Open Access Nano Express

Binding Energy of Hydrogen-Like Impurities in Quantum Well Wires of InSb/GaAs in a Magnetic Field

B Zh. Poghosyan

  • Correspondence: B Z Poghosyan

Author Affiliations

Gyumri State Pedagogical Institute, 4 P. Sevak street, Gyumri, 3126, Armenia

Nanoscale Research Letters 2007, 2:515-518  doi:10.1007/s11671-007-9084-2


The electronic version of this article is the complete one and can be found online at:


Received:19 May 2007
Accepted:27 July 2007
Published:22 September 2007

© 2007 to the authors

Abstract

The binding energy of a hydrogen-like impurity in a thin size-quantized wire of the InSb/GaAs semiconductors with Kane’s dispersion law in a magnetic fieldBparallel to the wire axis has been calculated as a function of the radius of the wire and magnitude ofB, using a variational approach. It is shown that when wire radius is less than the Bohr radius of the impurity, the nonparabolicity of dispersion law of charge carriers leads to a considerable increase of the binding energy in the magnetic field, as well as to a more rapid growth of binding energy with growth ofB.

Keywords:
Quantum well wire (QWW); Hydrogenlike impurity; Binding energy; Magnetic confinement

Introduction

The investigation of shallow impurity and excitonic states in various confined systems, such as quantum wells, quantum well wires (QWW) and quantum dots (QD) [1-3] in external magnetic and electric fields are of great interest for a better understanding of their properties, as well as for their potential application in optoelectronic devices [4,5].

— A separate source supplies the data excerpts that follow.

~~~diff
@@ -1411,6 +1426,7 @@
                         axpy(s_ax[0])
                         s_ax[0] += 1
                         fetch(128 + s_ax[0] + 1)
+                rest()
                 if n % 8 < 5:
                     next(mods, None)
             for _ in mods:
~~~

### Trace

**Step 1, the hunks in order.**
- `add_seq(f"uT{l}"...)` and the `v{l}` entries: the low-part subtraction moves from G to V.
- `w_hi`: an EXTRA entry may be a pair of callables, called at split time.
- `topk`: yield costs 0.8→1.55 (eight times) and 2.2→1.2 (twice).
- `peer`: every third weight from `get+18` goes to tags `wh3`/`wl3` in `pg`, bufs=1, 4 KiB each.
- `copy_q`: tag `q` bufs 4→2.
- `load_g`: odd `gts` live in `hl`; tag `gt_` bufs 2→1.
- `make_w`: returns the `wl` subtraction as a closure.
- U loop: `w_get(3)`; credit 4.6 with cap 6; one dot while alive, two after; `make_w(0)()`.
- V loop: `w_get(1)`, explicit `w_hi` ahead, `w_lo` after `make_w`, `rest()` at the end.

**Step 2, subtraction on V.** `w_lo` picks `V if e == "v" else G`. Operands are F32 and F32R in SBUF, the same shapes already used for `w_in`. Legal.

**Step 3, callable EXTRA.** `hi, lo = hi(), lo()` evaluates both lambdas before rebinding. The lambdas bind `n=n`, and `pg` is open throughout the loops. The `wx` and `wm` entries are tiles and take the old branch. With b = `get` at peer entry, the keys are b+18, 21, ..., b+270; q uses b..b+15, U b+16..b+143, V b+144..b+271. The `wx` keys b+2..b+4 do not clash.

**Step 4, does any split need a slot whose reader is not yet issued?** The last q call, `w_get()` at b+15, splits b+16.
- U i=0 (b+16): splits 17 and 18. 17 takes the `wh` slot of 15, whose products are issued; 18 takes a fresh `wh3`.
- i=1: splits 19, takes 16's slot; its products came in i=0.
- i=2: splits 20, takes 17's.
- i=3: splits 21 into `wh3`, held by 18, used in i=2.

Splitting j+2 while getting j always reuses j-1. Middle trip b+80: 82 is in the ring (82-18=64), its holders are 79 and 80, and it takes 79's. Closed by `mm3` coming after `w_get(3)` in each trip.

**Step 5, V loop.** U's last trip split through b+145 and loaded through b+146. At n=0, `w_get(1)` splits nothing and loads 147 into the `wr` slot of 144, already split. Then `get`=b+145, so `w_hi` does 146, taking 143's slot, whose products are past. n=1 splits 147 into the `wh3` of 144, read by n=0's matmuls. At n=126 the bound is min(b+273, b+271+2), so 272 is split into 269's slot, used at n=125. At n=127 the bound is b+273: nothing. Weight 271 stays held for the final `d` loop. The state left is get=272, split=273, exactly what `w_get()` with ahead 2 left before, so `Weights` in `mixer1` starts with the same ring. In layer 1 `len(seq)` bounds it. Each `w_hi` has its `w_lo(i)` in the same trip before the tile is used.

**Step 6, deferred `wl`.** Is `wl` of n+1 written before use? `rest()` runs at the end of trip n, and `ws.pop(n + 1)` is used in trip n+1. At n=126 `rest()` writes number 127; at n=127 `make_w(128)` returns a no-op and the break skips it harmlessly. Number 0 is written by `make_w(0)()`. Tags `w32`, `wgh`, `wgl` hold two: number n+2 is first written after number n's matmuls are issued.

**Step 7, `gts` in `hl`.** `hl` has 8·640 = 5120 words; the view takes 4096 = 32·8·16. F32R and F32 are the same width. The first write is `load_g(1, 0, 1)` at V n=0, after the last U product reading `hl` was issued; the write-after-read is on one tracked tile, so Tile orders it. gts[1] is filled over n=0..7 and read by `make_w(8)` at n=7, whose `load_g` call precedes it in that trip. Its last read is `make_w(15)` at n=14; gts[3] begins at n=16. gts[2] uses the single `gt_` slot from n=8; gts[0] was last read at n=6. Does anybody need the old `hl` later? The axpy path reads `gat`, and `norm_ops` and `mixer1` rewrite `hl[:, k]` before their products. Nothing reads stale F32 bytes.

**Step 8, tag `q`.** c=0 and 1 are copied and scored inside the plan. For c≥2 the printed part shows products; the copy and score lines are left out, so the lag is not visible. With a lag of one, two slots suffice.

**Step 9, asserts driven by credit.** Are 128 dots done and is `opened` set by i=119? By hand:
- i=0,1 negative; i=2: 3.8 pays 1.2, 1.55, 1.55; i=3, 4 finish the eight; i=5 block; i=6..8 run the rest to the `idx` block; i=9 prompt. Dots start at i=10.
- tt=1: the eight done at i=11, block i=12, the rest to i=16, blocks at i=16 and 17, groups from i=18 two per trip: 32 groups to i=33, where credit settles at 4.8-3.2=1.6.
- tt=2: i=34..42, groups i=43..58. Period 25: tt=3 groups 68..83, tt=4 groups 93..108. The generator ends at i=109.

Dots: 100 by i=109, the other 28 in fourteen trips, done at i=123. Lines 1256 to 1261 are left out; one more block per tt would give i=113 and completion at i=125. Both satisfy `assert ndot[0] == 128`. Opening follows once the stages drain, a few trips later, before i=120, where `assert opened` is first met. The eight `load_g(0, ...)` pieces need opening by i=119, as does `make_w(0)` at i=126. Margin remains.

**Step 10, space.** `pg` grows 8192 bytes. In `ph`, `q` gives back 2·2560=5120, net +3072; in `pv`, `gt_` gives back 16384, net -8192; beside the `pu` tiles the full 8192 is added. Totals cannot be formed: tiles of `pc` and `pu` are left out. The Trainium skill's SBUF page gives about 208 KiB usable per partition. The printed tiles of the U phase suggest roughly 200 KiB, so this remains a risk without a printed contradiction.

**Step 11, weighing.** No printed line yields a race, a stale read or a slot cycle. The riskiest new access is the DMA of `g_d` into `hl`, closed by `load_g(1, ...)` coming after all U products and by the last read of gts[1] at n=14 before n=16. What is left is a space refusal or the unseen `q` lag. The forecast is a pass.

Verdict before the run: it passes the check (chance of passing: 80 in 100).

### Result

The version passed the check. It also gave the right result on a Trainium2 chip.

Photospectroscopy experiments, carried out on n-type GaAs in magnetic fields, have revealed transitions involving the so-called metastable impurity states [6]. These states, associated with the free electron Landau levels, modified by the Coulomb interaction between the donor ion and electron, are known as Landau-like states [7].

In earlier work, Zhilich and Monozon [8] variational procedure to calculate the energies of Landau-like states of shallow donors is used. However, this method applies only for extreme values of magnetic field. The variational method of investigating these states were developed in [9-16] as well as in [7] for a semiconductor with parabolic bands.

At present the stage of experimental and theoretical investigations of Landau-like states in bulk semiconductors and their heterostructures, may be considered completed. Of great interest is the study of Landau-like states in low-dimensional semiconductors, since the reduction of dimensionality leads to an increase in binding energy of Landau-like states. Investigations in magnetic fields are of particular interest for understanding the basic physical properties of nanostructures, in particular, of QWW. Here, magnetic confinement potential competes with the geometric confinement potential depending on the strength and orientation of B[17]. The magnetic length can be varied from values which are larger than the typical lateral dimensions of QWW and QD, to values which are smaller than these dimensions.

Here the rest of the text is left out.